These two military-focused architectural standards provide approaches to system-level development and sensor-centric designs.
The military services have long had a dilemma with respect to technical standards and the long-term viability and compatibility of associated systems. On one side, they would like to be able to leverage the latest, newest technologies for the performance and cost benefits that they bring (at least in theory), ranging from large-scale developments down to basic components such as the latest graphics processing unit (GPU) IC or even the ubiquitous USB interface in its many forms.
Further, the push for the use of commercial off-the-shelf (COTS) components and subsystems is certainly a recognition of the impact of fast-moving technical advances and the potential advantages of adopting and adapting mass-market technologies.
On the other hand, the reality is that fielded military systems have a very long lifetime. This must be maintained and even extended long after almost any non-military user would have marked it as “obsolete” and scrapped it while replacing it with something newer. There are many reasons for this long life, including realities of military deployment, costs, ongoing training needed to use and maintain a system, understanding of what the system can/cannot do in reality, and the rotating nature of the military staff and need to pass on of associated knowledge to replacement personnel.
Consider the B-52 Stratofortress long-range bomber, introduced in 1952, with the last one rolling off the assembly line in 1962 (Figure 1).
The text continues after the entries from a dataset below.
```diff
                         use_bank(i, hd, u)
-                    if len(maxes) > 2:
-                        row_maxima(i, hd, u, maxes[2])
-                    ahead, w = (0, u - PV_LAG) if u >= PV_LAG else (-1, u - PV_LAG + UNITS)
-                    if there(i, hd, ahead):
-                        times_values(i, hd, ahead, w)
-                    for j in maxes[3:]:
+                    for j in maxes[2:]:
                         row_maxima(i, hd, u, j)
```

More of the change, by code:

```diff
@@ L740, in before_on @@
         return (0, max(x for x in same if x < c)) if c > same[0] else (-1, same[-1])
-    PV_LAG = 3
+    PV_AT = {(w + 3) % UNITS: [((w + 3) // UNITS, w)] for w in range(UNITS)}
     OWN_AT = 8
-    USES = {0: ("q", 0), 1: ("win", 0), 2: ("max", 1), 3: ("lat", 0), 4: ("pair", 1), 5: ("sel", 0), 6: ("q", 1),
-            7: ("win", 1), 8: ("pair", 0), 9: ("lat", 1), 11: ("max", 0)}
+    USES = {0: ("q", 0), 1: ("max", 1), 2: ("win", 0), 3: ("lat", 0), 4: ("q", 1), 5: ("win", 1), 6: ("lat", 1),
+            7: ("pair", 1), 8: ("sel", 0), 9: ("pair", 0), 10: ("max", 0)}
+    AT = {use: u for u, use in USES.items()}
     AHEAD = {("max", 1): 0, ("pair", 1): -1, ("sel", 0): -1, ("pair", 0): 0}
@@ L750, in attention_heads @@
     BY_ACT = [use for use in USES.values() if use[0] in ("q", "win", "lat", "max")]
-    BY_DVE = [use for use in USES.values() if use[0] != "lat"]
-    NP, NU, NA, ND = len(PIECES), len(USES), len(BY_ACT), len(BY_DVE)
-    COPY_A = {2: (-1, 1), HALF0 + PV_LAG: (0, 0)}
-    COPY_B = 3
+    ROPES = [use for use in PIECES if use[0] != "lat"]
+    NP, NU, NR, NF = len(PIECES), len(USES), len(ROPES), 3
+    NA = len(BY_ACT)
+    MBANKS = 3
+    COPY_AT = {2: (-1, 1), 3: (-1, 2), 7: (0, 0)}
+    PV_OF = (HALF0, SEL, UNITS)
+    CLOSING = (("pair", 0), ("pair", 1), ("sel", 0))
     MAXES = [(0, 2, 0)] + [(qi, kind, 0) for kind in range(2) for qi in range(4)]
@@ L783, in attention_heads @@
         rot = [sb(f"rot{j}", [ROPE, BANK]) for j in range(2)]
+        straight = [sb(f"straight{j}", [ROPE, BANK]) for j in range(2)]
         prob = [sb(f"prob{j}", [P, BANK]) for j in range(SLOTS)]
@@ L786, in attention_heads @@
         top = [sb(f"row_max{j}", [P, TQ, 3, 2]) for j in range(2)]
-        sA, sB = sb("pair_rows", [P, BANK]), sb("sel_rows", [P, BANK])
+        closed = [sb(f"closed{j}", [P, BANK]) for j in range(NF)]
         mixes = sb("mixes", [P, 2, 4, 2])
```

Although “common sense” says they should all have been scrapped by now, about 70 are still in active use out of the approximately 750 built (References 1 and 2).
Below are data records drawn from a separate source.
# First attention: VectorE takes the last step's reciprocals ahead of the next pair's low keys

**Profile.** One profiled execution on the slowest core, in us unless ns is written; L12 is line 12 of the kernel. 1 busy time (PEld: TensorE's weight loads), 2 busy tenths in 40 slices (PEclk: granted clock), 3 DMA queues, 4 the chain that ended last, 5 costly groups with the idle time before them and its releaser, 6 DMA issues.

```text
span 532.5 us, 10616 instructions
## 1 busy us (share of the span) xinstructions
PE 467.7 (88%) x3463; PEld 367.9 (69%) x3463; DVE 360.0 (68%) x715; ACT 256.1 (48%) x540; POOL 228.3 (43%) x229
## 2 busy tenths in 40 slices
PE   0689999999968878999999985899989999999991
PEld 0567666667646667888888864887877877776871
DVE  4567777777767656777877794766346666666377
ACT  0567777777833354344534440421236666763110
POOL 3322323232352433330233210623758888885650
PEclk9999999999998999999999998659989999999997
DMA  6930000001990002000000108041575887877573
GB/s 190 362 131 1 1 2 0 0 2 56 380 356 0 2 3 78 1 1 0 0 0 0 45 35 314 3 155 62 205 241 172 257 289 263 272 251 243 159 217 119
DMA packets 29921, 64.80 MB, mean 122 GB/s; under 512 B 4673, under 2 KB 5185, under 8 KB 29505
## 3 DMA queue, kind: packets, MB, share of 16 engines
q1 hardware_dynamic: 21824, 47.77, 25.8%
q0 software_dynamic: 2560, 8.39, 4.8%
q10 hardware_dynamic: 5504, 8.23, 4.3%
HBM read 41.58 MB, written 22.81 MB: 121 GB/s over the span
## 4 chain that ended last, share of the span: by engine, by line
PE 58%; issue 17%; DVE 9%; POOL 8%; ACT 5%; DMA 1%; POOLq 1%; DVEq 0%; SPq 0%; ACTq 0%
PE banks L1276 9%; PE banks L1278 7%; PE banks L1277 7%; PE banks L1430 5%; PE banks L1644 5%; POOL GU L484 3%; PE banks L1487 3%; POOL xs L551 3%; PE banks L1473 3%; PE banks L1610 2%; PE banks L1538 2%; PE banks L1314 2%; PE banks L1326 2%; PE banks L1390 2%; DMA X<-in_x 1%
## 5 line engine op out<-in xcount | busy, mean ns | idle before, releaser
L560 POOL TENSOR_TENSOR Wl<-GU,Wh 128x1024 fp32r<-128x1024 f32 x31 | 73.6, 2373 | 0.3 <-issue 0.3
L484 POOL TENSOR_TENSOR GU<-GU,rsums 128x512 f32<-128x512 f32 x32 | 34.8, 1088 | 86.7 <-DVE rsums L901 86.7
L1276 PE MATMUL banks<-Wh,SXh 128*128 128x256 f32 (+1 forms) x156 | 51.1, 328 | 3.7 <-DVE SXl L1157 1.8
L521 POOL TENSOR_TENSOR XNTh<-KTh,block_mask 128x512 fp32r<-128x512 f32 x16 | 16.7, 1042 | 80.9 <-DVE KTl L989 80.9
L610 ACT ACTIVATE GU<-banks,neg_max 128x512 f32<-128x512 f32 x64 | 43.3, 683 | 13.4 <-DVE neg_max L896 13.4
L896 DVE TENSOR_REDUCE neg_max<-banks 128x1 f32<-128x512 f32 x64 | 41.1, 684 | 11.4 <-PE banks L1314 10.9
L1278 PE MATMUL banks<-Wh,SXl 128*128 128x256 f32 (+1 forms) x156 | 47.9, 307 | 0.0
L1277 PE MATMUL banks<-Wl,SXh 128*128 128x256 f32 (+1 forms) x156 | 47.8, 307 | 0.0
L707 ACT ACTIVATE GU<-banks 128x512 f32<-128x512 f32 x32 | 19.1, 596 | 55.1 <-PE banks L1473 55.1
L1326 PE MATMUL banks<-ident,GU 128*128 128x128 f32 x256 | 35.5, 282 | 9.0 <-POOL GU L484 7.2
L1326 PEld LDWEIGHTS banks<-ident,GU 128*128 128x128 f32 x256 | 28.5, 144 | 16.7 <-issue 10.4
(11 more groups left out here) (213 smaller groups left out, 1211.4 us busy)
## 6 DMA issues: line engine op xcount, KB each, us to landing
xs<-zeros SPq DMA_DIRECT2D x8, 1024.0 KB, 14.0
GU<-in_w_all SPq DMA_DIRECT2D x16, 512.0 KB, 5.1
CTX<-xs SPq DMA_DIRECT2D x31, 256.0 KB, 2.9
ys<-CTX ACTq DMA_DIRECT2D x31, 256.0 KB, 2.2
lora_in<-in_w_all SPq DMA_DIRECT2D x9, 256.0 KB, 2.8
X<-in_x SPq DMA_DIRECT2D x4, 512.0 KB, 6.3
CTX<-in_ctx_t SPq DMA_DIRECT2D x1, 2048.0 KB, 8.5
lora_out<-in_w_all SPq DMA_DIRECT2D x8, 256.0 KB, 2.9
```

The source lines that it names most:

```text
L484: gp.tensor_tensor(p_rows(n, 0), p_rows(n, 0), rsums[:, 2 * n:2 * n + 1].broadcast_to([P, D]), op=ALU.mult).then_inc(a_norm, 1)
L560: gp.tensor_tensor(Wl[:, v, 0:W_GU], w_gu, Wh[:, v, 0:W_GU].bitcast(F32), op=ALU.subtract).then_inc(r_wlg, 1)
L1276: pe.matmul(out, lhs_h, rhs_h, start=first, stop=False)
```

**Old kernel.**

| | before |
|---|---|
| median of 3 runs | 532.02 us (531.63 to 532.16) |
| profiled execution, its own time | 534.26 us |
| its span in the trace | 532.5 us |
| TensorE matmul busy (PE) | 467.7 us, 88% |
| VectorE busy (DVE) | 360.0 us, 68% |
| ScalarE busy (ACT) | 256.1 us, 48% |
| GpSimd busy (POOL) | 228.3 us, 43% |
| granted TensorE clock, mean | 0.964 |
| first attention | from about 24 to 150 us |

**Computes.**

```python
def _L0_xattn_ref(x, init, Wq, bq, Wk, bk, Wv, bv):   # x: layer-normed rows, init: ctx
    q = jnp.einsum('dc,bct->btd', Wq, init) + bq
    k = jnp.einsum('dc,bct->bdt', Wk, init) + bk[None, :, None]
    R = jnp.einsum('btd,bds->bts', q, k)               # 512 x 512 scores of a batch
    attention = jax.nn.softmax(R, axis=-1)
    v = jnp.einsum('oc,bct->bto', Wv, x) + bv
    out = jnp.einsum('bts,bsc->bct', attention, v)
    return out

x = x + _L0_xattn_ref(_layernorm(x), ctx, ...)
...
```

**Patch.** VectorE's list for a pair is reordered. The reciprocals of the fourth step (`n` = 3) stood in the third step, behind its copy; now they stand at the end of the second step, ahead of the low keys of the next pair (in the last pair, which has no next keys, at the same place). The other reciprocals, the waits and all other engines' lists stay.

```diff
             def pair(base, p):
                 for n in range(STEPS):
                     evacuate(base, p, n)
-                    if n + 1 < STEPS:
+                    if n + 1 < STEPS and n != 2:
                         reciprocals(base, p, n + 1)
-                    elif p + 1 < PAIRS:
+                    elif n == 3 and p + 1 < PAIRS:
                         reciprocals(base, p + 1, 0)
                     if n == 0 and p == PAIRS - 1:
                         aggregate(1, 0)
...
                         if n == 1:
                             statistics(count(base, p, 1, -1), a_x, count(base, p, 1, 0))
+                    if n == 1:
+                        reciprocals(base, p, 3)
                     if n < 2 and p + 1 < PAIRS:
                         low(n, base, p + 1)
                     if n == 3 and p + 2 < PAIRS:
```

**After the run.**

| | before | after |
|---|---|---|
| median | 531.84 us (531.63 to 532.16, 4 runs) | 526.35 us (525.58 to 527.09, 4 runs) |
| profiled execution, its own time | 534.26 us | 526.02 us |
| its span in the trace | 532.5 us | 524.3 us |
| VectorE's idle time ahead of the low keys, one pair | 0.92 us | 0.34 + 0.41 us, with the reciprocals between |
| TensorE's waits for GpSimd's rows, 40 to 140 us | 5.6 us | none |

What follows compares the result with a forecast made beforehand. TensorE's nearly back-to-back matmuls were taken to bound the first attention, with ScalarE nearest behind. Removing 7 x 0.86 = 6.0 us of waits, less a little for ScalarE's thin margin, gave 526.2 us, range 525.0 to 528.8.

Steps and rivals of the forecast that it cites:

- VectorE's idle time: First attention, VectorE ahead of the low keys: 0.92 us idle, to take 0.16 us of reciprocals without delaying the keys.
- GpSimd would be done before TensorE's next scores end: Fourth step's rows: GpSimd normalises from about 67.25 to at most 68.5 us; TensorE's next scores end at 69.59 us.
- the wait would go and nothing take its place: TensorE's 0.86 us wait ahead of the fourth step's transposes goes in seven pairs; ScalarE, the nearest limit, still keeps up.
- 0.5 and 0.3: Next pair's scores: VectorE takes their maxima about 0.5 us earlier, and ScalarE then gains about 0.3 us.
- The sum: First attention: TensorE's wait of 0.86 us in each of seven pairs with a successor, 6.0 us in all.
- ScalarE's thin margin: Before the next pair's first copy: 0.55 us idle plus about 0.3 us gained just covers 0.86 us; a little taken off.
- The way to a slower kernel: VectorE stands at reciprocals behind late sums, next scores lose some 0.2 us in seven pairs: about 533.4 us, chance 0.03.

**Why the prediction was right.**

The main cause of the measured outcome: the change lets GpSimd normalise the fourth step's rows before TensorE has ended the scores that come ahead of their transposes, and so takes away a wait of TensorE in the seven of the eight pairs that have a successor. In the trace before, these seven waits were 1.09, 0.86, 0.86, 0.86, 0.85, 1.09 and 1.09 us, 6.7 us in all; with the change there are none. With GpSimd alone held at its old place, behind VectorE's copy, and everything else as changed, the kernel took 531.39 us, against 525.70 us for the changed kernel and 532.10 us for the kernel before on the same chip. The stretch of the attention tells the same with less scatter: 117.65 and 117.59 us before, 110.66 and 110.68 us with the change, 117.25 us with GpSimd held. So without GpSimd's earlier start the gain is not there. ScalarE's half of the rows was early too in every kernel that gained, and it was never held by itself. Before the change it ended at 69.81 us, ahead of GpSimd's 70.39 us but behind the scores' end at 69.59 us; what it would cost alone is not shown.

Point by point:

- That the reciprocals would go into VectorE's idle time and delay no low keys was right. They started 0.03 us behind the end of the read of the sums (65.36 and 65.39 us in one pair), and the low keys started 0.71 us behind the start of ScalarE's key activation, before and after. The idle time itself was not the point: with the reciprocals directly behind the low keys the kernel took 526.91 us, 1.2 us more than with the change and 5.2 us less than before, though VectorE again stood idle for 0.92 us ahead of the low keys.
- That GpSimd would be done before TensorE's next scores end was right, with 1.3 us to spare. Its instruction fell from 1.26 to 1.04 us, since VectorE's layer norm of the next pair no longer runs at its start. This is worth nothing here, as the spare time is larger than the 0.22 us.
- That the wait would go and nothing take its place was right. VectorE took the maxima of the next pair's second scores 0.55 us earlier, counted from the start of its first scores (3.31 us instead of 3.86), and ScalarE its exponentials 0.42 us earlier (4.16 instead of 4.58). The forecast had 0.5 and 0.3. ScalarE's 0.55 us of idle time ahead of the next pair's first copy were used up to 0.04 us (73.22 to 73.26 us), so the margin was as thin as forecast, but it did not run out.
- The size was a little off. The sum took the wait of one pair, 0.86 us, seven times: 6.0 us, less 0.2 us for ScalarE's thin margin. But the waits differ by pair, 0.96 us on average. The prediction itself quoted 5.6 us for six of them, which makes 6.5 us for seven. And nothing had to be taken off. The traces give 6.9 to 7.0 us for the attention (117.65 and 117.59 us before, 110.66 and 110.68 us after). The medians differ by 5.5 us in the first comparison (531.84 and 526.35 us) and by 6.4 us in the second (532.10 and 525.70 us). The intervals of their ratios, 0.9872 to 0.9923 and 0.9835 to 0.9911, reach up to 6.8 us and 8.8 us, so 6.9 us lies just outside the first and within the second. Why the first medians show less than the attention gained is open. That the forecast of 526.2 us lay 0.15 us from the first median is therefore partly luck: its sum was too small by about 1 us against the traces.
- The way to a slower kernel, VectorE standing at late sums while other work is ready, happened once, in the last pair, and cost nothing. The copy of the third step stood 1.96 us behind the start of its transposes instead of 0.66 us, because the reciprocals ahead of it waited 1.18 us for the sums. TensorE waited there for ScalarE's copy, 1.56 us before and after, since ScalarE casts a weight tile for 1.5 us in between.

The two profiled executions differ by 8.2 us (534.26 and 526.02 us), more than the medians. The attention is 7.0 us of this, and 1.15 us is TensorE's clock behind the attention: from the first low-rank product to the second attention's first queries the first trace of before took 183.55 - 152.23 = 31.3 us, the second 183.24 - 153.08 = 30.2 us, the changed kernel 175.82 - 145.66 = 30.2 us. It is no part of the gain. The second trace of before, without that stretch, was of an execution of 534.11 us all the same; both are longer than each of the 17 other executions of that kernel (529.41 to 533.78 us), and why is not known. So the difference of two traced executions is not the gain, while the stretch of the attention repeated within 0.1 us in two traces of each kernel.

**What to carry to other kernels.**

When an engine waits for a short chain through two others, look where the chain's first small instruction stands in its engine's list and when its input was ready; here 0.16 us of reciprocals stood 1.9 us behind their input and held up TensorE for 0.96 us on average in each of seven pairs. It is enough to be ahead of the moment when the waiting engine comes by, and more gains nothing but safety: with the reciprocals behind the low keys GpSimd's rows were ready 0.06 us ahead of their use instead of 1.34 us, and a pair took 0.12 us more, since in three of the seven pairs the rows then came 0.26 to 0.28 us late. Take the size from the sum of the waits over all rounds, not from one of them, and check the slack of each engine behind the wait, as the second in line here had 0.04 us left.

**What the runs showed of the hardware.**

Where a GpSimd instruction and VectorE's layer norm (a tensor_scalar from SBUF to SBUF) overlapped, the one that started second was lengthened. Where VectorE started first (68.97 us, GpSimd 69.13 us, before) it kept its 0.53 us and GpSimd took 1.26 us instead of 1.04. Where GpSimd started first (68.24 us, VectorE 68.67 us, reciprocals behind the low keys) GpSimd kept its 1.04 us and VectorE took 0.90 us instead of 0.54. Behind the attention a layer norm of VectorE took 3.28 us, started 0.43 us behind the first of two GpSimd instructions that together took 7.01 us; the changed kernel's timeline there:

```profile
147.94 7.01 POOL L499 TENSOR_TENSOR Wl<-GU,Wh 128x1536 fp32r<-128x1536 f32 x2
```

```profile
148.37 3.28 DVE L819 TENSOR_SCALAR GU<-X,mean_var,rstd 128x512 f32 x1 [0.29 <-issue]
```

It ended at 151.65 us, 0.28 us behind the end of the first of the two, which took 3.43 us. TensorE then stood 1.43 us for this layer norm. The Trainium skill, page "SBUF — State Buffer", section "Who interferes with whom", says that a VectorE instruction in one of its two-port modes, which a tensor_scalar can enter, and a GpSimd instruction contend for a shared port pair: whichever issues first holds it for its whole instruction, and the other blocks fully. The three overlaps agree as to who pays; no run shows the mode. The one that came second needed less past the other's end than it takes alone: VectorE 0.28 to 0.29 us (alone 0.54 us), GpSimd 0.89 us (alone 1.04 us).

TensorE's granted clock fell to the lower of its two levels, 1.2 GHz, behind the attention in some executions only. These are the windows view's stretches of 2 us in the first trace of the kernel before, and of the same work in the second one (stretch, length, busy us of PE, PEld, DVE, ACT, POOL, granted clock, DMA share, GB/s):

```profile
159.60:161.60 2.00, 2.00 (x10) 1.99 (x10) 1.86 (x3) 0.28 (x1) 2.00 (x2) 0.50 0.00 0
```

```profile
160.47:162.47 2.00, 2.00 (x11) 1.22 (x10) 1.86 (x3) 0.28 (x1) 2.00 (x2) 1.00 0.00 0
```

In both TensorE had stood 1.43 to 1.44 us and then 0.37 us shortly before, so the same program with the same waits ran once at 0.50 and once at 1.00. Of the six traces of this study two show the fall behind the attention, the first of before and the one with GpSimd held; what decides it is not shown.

The current plans are to keep B-52s flying until at least 2040 and perhaps longer while implementing major upgrades in engines, avionics, weapons systems, and more (References 3 and 4). Keeping these aircraft flying even involves scavenging parts from retired ones; if none are available, it requires getting form, fit, and functionally identical replacement parts and circuit boards made.
Consider this: while an obsolete mechanical subsystem or assembly can be re-created piece by piece—admittedly at a significant cost—the same is often not possible for the electronics. When replacement parts such as ICs or processors are no longer available, the choices are limited and often painful.
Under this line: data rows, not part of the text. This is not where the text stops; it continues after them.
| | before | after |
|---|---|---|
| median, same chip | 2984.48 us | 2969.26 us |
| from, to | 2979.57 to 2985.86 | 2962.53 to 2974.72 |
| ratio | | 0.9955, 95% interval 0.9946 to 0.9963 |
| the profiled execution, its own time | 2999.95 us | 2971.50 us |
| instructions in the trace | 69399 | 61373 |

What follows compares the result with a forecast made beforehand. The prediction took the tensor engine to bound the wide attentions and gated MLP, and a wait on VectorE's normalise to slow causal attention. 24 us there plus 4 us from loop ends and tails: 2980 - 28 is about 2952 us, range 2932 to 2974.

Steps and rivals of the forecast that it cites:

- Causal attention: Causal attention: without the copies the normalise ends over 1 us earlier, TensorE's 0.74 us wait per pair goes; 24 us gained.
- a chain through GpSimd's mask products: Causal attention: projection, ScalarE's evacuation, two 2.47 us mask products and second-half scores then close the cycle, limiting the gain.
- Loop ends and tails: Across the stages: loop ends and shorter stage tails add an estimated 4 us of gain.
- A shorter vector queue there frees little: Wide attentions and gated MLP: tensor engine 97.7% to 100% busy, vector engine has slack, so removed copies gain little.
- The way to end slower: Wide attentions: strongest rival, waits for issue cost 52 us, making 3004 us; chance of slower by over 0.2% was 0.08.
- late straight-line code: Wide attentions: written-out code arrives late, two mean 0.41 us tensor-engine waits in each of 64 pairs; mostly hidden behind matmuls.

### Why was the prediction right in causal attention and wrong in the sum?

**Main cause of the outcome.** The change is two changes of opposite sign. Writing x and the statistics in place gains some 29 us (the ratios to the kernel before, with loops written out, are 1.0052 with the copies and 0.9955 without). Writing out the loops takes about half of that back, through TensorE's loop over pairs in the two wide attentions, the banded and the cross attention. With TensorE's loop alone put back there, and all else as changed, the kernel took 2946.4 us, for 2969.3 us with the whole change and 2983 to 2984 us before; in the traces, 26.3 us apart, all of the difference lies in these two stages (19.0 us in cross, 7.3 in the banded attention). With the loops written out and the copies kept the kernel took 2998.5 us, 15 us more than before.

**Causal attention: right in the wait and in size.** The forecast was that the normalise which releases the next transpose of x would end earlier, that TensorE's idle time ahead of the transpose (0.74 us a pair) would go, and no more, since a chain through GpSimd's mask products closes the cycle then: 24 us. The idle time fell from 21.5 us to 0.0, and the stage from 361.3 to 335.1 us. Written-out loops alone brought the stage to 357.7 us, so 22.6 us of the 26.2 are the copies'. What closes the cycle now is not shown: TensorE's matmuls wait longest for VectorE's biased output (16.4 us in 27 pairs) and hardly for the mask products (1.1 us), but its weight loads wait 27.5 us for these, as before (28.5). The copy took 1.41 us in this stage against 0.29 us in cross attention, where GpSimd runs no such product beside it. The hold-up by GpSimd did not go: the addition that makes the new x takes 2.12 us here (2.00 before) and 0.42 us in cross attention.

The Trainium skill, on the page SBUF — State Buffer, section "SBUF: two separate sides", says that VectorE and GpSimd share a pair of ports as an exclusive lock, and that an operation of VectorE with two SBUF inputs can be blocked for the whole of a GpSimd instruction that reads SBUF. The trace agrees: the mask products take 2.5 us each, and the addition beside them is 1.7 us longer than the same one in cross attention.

For example, the U.S. Air Force recently contracted to redesign and remanufacture the AN/ASK-7 data-transfer system for the B-52 bomber aircraft. The existing unit cannot simply be upgraded or modernized because the system has serious obsolescence issues (Reference 5). The contracted vendor will therefore have to design and produce a 100% form, fit, functionally equivalent drop-in replacement for the legacy unit but use new, available parts.
Another example—and there are many more—of an important and long-lived standard is MIL-STD-1553, a military standard first published in 1976 by the United States Department of Defense that defines the mechanical, electrical, and functional characteristics of a serial avionics data bus (Reference 6). It has also become widely used in commercial aircraft and even spacecraft, including the James Webb Space Telescope (JWST), launched in 2021. Despite its age, along with an option under a modified version of the standard for a fiber-optic version, the much-older wired version is still widely used.
DoD Goes MOSA
Q: What is MOSA?
A: The Department of Defense’s Modular Open Systems Approach (MOSA) standard (Reference 7) is not a technical standard in the conventional or usual engineering sense. Instead, it is an acquisition-and-design strategy and framework that prioritizes using open standards-based technology.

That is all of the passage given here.